Re: RFC: (deep-)scrub manager module

Frank Schilder <frans@xxxxxx> · Mon, 20 Jun 2022 08:34:15 +0000

Hi all,

I guess moving scrubbing to the MGRs is quite an exercise if its currently scheduled by OSDs. With the current functionality, simply having a manager module issue "ceph osd deep-scrub" commands will only ask the OSD to schedule a scrub, not execute it in a specific order at specific times.

>From my personal experience, this effort might be a bit too much and a few simple changes might be enough. I don't see any performance issues with executing scrub on our cluster and I wonder under what circumstances such occur. I would assume that scrub IO is part of the performance planning. My guess is, that pools where deep scrub impacts performance tend to have too few PGs (too many objects per PG). On small PGs, a deep scrub usually finishes quickly, even if it needs to be repeated due to client IO causing a pre-emption (osd_scrub_max_preemptions).

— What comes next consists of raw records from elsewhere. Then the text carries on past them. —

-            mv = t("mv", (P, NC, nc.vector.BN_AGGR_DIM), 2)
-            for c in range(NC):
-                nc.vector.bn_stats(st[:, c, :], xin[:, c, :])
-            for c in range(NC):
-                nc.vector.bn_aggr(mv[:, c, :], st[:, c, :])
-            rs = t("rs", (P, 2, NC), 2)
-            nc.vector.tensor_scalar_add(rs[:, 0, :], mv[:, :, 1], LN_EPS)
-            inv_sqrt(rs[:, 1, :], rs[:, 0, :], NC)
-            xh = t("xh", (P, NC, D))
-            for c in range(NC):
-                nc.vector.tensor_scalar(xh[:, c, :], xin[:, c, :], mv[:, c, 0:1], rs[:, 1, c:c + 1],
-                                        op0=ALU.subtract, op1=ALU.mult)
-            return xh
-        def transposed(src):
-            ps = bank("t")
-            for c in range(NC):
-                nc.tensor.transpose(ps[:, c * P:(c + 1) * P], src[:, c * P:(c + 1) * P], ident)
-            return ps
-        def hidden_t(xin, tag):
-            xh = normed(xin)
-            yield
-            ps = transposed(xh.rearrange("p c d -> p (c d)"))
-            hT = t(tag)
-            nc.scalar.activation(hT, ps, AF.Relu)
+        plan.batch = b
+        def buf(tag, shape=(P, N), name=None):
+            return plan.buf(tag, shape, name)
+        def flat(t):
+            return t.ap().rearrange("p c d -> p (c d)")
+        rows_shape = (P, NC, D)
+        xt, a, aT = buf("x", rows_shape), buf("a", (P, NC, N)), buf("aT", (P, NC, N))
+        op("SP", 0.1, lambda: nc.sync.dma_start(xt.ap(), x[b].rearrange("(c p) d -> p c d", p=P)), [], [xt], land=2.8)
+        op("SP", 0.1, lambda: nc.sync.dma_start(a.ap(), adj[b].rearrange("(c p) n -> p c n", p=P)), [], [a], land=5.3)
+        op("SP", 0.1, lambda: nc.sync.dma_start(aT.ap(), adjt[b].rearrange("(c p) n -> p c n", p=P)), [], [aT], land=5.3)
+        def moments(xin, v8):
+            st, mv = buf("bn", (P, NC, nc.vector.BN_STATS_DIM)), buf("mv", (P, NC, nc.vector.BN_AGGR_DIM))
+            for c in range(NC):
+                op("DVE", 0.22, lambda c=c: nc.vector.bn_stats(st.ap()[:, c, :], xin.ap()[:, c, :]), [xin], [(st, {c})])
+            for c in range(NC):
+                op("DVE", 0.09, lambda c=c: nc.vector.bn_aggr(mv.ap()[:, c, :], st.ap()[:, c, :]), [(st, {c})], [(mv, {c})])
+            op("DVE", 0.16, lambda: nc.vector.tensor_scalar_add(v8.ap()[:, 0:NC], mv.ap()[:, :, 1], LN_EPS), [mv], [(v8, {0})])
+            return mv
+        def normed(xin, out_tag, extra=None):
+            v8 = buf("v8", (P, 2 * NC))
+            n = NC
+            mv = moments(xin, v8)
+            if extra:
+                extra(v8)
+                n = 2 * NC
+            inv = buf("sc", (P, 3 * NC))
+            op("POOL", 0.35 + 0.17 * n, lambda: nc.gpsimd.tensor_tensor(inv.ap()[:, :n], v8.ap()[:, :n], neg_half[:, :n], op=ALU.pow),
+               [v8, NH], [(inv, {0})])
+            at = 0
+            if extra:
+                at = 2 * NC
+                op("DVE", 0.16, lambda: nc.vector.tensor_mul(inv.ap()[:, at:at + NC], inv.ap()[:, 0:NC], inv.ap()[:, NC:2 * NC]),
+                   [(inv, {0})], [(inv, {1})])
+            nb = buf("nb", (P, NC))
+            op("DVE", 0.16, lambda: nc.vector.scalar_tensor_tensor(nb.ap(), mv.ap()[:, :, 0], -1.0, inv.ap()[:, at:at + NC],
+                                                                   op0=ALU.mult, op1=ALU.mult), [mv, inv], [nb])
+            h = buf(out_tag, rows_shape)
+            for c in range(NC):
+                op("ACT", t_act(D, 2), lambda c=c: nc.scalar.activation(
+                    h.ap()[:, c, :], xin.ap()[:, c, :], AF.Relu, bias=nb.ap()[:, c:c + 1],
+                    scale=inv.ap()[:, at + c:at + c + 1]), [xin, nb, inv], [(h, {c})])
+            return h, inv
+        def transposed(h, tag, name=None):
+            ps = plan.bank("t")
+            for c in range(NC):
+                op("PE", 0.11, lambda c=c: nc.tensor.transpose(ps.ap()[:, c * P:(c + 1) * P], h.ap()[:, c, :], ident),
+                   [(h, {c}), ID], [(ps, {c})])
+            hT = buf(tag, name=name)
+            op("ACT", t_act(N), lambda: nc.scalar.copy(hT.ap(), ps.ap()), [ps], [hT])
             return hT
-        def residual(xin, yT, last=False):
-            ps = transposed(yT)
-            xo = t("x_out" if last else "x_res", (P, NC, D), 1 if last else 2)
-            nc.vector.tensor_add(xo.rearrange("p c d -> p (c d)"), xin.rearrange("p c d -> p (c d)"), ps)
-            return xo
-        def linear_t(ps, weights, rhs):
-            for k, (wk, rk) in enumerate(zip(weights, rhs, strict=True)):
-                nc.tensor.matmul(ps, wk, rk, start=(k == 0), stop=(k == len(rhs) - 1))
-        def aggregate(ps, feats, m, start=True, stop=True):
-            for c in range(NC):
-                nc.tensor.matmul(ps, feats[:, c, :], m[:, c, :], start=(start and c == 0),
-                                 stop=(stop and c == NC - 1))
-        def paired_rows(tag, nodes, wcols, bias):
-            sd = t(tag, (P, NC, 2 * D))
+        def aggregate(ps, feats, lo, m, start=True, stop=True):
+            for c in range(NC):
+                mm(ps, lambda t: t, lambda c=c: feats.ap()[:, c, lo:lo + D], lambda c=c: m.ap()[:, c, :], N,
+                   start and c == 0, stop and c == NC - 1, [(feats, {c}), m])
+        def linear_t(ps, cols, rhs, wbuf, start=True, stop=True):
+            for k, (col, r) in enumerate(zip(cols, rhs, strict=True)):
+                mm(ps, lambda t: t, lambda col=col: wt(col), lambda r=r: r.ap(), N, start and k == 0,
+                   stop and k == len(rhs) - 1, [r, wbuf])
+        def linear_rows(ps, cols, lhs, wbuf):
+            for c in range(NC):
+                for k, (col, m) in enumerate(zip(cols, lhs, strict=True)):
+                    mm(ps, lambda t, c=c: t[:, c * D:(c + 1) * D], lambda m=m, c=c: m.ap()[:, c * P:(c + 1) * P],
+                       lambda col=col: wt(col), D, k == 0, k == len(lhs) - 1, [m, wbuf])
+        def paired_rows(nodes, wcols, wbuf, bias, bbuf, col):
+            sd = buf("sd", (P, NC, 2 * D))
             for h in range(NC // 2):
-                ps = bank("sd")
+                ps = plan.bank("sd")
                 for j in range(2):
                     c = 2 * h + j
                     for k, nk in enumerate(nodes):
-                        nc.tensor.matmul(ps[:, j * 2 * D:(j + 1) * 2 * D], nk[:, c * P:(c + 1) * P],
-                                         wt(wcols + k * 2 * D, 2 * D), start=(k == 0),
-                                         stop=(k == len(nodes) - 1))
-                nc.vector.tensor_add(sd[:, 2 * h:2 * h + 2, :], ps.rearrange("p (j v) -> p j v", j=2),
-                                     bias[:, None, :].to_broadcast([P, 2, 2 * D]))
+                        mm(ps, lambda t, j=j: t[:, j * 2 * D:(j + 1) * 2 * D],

What I'm missing though is a bit more systematic approach to scrubbing in the same way that Anthony is suggesting. Right now it looks like that PGs are chosen randomly instead of "least recently scrubbed first". This is important, because it makes scrub completion unpredictable. Random number generators do not produce a perfect equi-distribution with the effect that some PGs will have to wait several almost complete cluster-scrub cycles before being deep-scrubbed eventually. This is probably a main reason why "not deep scrubbed in time" messages pop up. Its a few PGs that have to wait forever.

This unpredictability is particularly annoying if you need to wait for all PGs being deep-scrubbed when upgrading over several versions of ceph. It is basically not possible to say a cluster with N PGs and certain scrub settings will complete a full deep-scrub of all PGs after so many days.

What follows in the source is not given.